The read-through ended. Ellen brought the flat of her hand down hard on the table to represent the slamming of the door that ended the play and we all sat in silence for a few moments. Then Molly tossed her script down and threw her arms wide. ‘We’re all going to be famous!’ she said.
It’s the sort of foolish, camped-up and half-joking remark any ambitious young woman might make, but it was a memorable moment because she spoke no more than the truth. Within the year Molly, Ellen and I were if not exactly household names then certainly much talked about by anyone with even a passing interest in theatre. As soon as Summer with Lucy opened it became a word-of-mouth hit, a sensation. The first run sold out almost immediately, we revived it later that year in a bigger theatre with similar success. We took it to festivals both at home and abroad, and we all won awards. I was commissioned to write my second play; Molly and Ellen were courted with offers of prestigious roles; in short, we were on our way, launched with as much glory and honour as anyone could desire. Of the three of us, it was actually Ellen who became most famous with the general public in the long run. She moved into television work and made her name in a police drama watched by millions. On the day of the read-through she and the director had somewhere to go afterwards, and so it was to me alone that Molly said, ‘Will we go and have a proper cup of coffee, instead of this sludge?’

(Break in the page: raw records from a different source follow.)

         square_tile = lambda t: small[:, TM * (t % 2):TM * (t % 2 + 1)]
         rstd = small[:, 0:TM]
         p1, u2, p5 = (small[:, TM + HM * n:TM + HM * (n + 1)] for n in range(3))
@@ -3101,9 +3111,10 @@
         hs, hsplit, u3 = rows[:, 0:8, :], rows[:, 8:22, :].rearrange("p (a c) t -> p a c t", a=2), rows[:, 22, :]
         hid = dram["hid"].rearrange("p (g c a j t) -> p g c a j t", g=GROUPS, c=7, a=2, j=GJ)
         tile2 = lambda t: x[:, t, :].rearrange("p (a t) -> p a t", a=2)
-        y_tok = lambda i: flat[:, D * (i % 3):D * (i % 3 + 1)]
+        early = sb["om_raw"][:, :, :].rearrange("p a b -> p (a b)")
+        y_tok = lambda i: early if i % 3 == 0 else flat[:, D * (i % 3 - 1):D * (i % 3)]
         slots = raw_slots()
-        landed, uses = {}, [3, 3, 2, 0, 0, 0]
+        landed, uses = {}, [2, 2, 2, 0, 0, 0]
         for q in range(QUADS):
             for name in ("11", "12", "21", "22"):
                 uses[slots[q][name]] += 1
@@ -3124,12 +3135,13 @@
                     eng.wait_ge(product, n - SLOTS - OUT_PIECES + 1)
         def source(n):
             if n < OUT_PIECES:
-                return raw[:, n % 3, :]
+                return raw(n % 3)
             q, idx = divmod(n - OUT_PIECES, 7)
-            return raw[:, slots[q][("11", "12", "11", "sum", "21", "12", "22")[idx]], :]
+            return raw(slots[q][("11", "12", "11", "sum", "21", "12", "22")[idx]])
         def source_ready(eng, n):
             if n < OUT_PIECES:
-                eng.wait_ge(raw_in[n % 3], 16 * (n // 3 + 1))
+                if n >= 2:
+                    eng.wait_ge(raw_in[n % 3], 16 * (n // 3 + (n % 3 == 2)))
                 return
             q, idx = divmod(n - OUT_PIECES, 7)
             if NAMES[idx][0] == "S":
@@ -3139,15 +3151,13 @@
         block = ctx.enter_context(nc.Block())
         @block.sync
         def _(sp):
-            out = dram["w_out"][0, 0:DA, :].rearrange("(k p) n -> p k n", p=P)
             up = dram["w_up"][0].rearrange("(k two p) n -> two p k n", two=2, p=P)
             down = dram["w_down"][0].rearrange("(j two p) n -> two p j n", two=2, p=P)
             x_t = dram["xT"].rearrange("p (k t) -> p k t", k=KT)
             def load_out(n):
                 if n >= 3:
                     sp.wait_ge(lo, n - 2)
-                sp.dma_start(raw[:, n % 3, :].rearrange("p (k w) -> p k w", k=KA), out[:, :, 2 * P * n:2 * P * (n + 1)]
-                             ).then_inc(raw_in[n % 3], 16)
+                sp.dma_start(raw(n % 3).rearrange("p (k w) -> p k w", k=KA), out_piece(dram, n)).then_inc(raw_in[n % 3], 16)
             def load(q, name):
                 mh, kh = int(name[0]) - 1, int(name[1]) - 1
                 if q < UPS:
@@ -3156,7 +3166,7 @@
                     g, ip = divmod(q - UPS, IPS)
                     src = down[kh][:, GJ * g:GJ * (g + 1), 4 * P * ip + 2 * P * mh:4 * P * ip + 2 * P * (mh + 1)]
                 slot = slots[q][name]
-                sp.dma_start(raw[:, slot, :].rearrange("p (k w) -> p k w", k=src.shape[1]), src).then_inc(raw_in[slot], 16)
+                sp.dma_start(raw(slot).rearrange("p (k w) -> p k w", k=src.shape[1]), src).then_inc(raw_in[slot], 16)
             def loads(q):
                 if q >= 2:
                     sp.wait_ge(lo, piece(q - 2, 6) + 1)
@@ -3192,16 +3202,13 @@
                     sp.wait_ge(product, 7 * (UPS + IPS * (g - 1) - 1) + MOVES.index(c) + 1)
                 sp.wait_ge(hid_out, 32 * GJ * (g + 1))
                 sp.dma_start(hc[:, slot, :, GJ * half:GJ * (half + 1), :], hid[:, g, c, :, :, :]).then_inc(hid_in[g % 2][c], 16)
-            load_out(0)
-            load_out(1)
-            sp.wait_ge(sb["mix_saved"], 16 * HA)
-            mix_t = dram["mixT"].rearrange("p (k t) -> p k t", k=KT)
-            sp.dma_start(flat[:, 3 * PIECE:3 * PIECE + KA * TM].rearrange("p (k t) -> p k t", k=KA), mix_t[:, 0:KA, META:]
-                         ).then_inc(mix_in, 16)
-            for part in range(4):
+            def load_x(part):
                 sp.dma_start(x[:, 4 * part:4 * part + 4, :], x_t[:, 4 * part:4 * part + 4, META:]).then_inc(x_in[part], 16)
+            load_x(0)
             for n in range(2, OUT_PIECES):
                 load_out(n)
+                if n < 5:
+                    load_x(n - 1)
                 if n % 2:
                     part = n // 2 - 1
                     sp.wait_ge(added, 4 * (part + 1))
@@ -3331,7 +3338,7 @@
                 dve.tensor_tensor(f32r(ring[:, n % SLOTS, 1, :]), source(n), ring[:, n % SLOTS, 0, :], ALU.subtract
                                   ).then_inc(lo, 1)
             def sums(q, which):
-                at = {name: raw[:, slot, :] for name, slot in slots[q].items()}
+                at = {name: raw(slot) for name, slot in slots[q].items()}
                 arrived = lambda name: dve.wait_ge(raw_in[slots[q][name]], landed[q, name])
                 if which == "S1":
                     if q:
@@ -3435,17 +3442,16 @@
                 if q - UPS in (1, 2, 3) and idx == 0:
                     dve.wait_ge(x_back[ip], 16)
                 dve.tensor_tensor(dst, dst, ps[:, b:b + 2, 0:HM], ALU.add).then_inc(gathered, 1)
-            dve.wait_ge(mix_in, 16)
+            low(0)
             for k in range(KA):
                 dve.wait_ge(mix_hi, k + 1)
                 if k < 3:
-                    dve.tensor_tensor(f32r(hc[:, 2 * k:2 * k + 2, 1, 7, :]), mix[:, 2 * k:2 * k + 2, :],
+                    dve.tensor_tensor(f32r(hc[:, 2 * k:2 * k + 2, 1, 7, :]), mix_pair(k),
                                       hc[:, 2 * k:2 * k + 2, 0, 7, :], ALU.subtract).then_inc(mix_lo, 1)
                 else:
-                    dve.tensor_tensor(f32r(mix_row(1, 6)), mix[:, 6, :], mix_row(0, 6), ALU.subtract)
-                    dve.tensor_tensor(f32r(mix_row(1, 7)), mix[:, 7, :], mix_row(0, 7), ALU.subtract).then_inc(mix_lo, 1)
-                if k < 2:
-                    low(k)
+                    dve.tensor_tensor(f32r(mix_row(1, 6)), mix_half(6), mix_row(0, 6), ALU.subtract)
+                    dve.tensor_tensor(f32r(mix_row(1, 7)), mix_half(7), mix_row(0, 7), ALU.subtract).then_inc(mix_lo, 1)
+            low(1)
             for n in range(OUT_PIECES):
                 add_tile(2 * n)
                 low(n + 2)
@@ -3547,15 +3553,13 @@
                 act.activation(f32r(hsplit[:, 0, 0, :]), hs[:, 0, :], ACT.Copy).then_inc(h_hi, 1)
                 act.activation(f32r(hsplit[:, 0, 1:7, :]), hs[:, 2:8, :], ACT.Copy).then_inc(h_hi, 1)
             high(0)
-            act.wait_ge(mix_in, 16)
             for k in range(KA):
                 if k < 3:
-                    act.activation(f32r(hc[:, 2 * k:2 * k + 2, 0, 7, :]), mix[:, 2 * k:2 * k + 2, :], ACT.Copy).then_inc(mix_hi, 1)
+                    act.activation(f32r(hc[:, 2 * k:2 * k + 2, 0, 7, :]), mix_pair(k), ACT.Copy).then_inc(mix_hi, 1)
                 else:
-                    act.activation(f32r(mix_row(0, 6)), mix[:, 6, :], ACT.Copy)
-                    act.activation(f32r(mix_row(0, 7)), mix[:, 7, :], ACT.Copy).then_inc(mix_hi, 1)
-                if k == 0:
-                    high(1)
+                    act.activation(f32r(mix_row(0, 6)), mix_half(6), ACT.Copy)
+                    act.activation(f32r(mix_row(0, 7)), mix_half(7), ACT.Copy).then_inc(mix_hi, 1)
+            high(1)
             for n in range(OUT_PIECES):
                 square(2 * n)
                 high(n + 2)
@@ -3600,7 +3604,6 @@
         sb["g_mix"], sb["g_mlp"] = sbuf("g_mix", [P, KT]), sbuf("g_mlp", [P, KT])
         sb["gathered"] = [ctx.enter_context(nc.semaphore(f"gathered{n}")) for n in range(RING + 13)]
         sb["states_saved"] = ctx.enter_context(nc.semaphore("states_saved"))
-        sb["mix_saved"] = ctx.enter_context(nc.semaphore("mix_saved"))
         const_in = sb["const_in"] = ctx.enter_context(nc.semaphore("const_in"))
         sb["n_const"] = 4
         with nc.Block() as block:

At her suggestion, we went to the café where I had seen her sitting reading. ‘I like this place,’ she said artlessly, ‘I come here all the time.’ Our friendship began there on that day, and the café became a place to which we would often go together, or where we would arrange to meet. I found her much warmer than I had before the read-through, yet still she was reserved. At a nearby table someone had lit a cigarette, and the smoke drifted incessantly towards us. Molly fanned it away with her hand, but I could see that she found it incr
easingly irritating, until at last I said, ‘Why don’t I just go over and ask them to stub it out?’ She looked at me with alarm. ‘No, don’t. They might get annoyed.’
‘Well, their smoke’s annoying us.’
She grasped my forearm to stop me moving. ‘Don’t, please don’t. I can cope, really, it’s not a problem.’ She pleaded with me so vehemently that I felt I had no option but to do as she wished, and let the cigarette smoke drift on. But her behaviour puzzled me, and as we resumed our conversation, at the back of my mind I kept wondering about this. Suddenly it came to me. I knew it was the truth and yet it was a shock: Molly Fox was shy.
How could this be? I had seen her on stage only a few weeks earlier before more than a hundred people …
While I had been remembering all of this, drifting in and out of sleep, the radio had been idling. It was seven-thirty, the announcer now said, cutting into my thoughts. He read the news headlines with an air of incredulity, as if even he could hardly believe the horrors – political breakdown, hurricanes, house fires and car crashes – he was sharing with the nation. I rose and went to the bathroom, taking the radio with me. Even though here too Molly had urged me to make free with what was available, I didn’t use any of her rose-scented bath oil in its bottle of smoked glass, the label hand-written in French. By the time I had washed and dressed the weather forecast was being read: it was to be a sunny day, warm and dry. I picked up the radio to take it down to the kitchen with me. I passed the door of the room where I had set up my computer and where I had been attempting to work in recent days. Enough: I could think of that later.